A guide for reviewing code and having your code reviewed. Watch a presentation that covers this material from Derek Prior at RailsConf 2015.
- Accept that many programming decisions are opinions. Discuss tradeoffs, which you prefer, and reach a resolution quickly.
- Ask good questions; don't make demands. ("What do you think about naming this
:user_id
?") - Good questions avoid judgment and avoid assumptions about the author's perspective.
- Ask for clarification. ("I didn't understand. Can you clarify?")
- Avoid selective ownership of code. ("mine", "not mine", "yours")
- Avoid using terms that could be seen as referring to personal traits. ("dumb", "stupid"). Assume everyone is intelligent and well-meaning.
- Be explicit. Remember people don't always understand your intentions online.
- Be humble. ("I'm not sure - let's look it up.")
- Don't use hyperbole. ("always", "never", "endlessly", "nothing")
- Don't use sarcasm.
- Keep it real. If emoji, animated gifs, or humor aren't you, don't force them. If they are, use them with aplomb.
- Talk synchronously (e.g. chat, screensharing, in person) if there are too many "I didn't understand" or "Alternative solution:" comments. Post a follow-up comment summarizing the discussion.
- Be grateful for the reviewer's suggestions. ("Good call. I'll make that change.")
- A common axiom is "Don't take it personally. The review is of the code, not you." We used to include this, but now prefer to say what we mean: Be aware of how hard it is to convey emotion online and how easy it is to misinterpret feedback. If a review seems aggressive or angry or otherwise personal, consider if it is intended to be read that way and ask the person for clarification of intent, in person if possible.
- Keeping the previous point in mind: assume the best intention from the reviewer's comments.
- Explain why the code exists. ("It's like that because of these reasons. Would it be more clear if I rename this class/file/method/variable?")
- Extract some changes and refactorings into future tickets/stories.
- Link to the code review from the ticket/story. ("Ready for review: https://github.com/organization/project/pull/1")
- Push commits based on earlier rounds of feedback as isolated commits to the branch. Do not squash until the branch is ready to merge. Reviewers should be able to read individual updates based on their earlier feedback.
- Seek to understand the reviewer's perspective.
- Try to respond to every comment.
- Wait to merge the branch until continuous integration (TDDium, Travis CI, CircleCI, etc.) tells you the test suite is green in the branch.
- Merge once you feel confident in the code and its impact on the project.
- Final editorial control rests with the pull request author.
Understand why the change is necessary (fixes a bug, improves the user experience, refactors the existing code). Then:
- Communicate which ideas you feel strongly about and those you don't.
- Identify ways to simplify the code while still solving the problem.
- If discussions turn too philosophical or academic, move the discussion offline to a regular Friday afternoon technique discussion. In the meantime, let the author make the final decision on alternative implementations.

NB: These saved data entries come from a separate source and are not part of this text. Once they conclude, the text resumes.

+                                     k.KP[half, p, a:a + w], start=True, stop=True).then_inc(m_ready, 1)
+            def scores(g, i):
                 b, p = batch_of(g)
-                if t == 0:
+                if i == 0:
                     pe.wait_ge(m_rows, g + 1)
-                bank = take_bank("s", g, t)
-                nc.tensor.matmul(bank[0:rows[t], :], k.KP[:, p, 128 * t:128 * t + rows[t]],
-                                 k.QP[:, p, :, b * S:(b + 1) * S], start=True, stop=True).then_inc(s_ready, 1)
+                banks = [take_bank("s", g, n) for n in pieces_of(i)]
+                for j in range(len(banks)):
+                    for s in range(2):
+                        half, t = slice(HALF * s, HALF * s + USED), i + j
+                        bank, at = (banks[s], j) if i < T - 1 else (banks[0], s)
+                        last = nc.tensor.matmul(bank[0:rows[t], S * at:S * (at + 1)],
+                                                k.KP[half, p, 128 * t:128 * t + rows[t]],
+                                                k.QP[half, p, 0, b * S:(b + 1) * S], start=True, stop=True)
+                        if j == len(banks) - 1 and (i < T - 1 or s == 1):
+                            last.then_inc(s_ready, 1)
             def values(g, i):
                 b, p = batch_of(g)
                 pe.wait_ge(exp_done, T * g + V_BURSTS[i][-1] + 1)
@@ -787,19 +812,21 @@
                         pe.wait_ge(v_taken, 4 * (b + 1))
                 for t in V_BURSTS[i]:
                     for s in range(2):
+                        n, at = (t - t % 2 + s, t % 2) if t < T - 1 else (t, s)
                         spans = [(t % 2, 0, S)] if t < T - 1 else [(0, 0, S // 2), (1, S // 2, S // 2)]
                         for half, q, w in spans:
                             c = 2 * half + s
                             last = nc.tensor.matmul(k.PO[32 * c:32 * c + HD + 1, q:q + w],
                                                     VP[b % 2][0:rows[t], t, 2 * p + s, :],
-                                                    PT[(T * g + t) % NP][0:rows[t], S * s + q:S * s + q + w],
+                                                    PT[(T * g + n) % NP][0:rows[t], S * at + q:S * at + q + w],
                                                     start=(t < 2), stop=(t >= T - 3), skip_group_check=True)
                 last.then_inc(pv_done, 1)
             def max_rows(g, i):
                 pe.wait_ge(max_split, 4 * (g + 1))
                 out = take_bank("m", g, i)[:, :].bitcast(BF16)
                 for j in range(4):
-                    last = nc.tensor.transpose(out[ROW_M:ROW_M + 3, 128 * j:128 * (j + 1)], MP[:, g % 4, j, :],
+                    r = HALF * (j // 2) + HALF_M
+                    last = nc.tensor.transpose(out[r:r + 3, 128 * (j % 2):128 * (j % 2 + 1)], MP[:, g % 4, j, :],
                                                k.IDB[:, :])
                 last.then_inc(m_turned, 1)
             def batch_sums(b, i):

- Offer alternative implementations, but assume the author already considered them. ("What do you think about using a custom validator here?")
- Seek to understand the author's perspective.
- Sign off on the pull request with a 👍 or "Ready to merge" comment.
- Remember that you are here to provide feedback, not to be a gatekeeper.
Reviewers should comment on missed style guidelines. Example comment:
[Style](../style):
> Order resourceful routes alphabetically by name.
An example response to style comments:
Whoops. Good catch, thanks. Fixed in a4994ec.
If you disagree with a guideline, open an issue on the guides repo rather than debating it within the code review. In the meantime, apply the guideline.